Michelle Lujan Grisham didn't challenge the state's ruling on campaign finance, assuming she could only put a few thousand dollars of congressional campaign cash into her run for governor. So why didn't she dump it all when Pearce won his challenge? She barely had any. Lujan Grisham declared just five weeks after winning re-election to Congress, which means she hardly raised a thing in that time. She cut several checks to the US Treasury and also refunded a few thousand to a consulting group.

She spent $2 million running for Congress in 2016, so it would stand to reason she could have raised more had she waited to declare and then waited once more to see how Pearce's case came out.

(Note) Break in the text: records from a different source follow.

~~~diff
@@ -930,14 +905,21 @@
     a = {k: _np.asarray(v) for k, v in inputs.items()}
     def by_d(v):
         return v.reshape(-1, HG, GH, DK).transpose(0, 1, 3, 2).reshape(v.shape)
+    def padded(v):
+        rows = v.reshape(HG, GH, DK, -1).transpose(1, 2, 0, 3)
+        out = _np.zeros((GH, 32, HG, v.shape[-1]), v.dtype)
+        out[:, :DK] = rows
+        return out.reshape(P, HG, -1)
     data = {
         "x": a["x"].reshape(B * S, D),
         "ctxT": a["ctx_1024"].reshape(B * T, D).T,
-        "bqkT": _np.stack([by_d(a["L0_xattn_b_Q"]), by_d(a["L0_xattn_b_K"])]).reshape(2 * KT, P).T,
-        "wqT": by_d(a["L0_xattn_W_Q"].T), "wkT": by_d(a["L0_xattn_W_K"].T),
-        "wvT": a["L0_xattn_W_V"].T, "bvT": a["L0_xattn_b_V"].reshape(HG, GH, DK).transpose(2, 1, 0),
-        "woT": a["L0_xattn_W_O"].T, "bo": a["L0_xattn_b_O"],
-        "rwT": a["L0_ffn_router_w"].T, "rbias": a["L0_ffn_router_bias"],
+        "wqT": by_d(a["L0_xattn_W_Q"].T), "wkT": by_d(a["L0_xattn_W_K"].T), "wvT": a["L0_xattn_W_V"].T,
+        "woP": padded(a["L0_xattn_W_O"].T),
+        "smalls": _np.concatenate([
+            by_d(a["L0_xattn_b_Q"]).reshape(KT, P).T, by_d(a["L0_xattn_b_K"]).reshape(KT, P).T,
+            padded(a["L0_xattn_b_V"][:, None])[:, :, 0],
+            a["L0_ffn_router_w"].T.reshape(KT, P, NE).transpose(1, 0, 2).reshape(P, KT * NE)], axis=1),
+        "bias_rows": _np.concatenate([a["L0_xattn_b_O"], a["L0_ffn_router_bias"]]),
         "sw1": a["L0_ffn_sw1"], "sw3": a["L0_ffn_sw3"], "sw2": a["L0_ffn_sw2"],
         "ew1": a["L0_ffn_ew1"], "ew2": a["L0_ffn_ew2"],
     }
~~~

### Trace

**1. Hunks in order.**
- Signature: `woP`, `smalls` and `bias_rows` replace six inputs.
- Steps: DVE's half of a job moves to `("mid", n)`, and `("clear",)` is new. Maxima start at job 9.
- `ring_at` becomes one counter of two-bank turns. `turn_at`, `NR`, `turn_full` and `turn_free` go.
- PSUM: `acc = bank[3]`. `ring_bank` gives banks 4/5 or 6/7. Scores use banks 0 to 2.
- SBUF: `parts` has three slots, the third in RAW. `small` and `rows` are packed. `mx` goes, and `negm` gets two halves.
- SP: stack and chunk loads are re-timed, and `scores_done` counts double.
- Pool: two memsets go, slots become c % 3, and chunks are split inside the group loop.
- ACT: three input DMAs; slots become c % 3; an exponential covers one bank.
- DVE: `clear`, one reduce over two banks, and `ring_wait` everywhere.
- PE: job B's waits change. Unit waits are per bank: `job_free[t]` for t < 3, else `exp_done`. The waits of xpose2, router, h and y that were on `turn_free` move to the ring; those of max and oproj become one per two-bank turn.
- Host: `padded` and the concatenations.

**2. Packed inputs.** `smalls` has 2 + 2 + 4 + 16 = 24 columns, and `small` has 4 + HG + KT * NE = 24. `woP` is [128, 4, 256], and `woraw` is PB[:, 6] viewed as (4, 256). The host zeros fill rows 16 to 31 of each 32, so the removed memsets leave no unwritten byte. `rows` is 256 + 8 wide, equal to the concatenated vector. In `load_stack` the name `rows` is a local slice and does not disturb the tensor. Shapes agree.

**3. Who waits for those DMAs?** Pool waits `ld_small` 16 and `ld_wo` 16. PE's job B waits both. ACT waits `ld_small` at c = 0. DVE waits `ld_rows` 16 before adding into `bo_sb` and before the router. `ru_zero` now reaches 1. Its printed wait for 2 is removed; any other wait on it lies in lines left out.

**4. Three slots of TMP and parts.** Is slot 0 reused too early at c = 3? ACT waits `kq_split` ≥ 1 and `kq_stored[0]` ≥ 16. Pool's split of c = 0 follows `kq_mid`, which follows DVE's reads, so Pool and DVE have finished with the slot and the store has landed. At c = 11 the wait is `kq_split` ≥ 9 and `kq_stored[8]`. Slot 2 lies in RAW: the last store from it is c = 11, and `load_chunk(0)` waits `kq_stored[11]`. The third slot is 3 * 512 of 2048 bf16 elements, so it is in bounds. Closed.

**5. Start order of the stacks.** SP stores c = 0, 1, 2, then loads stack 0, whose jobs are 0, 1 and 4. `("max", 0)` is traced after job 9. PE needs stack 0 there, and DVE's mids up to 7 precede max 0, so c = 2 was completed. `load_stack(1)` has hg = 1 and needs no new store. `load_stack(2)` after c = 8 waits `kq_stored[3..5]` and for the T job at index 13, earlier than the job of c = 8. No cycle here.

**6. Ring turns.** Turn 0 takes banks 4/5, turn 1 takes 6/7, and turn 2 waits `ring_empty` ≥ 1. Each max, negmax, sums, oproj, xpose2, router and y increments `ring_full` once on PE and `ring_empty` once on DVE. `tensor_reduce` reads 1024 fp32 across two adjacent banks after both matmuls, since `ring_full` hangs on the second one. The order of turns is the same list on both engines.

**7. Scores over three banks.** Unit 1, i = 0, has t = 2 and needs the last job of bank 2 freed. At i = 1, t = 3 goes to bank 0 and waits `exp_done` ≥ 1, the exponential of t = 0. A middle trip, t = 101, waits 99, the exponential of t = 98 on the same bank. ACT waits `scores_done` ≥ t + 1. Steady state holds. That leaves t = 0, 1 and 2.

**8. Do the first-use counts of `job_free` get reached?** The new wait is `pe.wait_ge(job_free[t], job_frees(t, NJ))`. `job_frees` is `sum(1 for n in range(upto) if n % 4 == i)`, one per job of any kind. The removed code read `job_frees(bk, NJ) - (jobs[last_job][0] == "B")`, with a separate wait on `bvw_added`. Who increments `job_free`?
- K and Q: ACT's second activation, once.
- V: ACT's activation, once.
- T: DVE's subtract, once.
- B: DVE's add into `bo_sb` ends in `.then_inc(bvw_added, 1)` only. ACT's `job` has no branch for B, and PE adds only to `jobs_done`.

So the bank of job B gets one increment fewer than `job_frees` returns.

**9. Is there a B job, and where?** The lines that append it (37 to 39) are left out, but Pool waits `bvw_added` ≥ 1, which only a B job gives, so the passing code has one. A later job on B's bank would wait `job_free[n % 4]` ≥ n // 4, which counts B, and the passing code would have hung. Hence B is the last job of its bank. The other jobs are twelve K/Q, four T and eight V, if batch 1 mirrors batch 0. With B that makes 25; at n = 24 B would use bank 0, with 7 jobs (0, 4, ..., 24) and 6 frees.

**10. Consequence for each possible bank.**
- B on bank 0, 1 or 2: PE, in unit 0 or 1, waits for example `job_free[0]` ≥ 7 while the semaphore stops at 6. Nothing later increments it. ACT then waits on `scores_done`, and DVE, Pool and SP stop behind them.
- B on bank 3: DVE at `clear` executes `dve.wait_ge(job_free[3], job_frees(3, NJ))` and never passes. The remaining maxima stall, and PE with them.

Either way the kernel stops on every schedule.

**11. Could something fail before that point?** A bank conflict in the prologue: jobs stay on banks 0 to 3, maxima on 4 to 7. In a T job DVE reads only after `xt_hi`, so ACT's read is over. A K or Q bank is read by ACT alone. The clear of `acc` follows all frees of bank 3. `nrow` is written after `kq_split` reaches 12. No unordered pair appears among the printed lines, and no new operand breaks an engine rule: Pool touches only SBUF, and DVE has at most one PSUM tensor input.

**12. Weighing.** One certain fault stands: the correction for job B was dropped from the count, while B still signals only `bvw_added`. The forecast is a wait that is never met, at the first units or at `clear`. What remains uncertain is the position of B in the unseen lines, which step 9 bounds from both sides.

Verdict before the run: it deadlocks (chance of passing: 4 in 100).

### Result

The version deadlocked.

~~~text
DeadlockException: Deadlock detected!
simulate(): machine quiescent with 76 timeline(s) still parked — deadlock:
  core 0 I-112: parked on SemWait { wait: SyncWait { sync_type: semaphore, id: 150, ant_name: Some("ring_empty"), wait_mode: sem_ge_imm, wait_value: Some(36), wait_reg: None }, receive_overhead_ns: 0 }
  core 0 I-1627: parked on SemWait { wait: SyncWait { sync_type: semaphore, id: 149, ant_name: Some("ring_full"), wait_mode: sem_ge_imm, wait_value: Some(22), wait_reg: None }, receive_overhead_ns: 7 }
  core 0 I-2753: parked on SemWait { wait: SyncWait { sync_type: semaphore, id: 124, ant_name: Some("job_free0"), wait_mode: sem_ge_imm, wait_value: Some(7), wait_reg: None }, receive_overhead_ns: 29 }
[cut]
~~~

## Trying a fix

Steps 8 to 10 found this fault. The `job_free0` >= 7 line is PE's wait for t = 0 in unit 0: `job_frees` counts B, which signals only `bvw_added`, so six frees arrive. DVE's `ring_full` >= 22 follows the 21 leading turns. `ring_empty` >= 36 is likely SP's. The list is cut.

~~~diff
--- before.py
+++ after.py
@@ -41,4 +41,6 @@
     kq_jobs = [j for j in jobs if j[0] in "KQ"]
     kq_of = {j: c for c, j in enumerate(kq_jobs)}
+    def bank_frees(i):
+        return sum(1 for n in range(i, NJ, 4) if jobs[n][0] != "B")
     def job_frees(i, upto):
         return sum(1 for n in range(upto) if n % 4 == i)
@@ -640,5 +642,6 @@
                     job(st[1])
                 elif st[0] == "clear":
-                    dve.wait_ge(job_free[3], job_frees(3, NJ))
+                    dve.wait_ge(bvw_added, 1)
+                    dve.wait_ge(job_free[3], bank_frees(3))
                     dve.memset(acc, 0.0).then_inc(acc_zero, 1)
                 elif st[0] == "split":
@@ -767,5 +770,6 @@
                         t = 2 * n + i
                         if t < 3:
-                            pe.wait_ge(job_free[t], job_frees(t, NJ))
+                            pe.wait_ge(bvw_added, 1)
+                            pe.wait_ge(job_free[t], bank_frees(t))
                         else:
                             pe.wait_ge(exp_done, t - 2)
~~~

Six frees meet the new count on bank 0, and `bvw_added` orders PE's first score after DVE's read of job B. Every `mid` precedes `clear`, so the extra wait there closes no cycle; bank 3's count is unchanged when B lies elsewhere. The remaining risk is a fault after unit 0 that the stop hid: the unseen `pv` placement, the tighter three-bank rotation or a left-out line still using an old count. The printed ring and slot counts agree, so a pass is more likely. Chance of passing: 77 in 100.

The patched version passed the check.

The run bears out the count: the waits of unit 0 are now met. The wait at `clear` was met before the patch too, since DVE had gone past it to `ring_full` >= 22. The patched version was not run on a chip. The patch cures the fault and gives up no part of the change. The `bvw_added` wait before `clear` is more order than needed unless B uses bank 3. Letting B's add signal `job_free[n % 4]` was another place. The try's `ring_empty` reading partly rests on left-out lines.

In contrast, Pearce spent less than $1 million on his 2016 run, despite having raised closer to $2 million. He hardly raised a dime between re-election and his declaration for governor, though, so it was his frugality in 2016 that gave him the drop.

THE VOTES

Economic Growth, Regulatory Relief and Consumer Protection Act 

S 2155 rolled back many regulatory reforms of the Dodd-Frank Act, leaving
fewer than 10 banks subject to financial "stress tests."

  • MLG: No
  • SP: Did not vote

American Health Care Act

HR 1628 would have replaced Obamacare with a Republican-authored health care system.

  • MLG: No
  • SP: Yes

2016 Budget Bill

Republicans passed HCR 27 to cut spending, but it hinged on a controversial provision that boosted military funding while slashing Medicaid and food stamps.

  • MLG: No
  • SP: Yes

No Sanctuary for Criminals Act

HR 3003 would have withheld federal funding from sanctuary cities like Albuquerque and Santa Fe.

  • MLG: No
  • SP: Yes

Tax Cuts and Jobs Act

HR 1 was the Republican tax reform package that cut corporate income tax and changed personal income tax rates.

  • MLG: No
  • SP: Yes

Disaster Relief Appropriations Act of 2017

HR 601 had two key votes. Both would have provided billions in disaster relief; one included an amendment that would have increased the debt ceiling.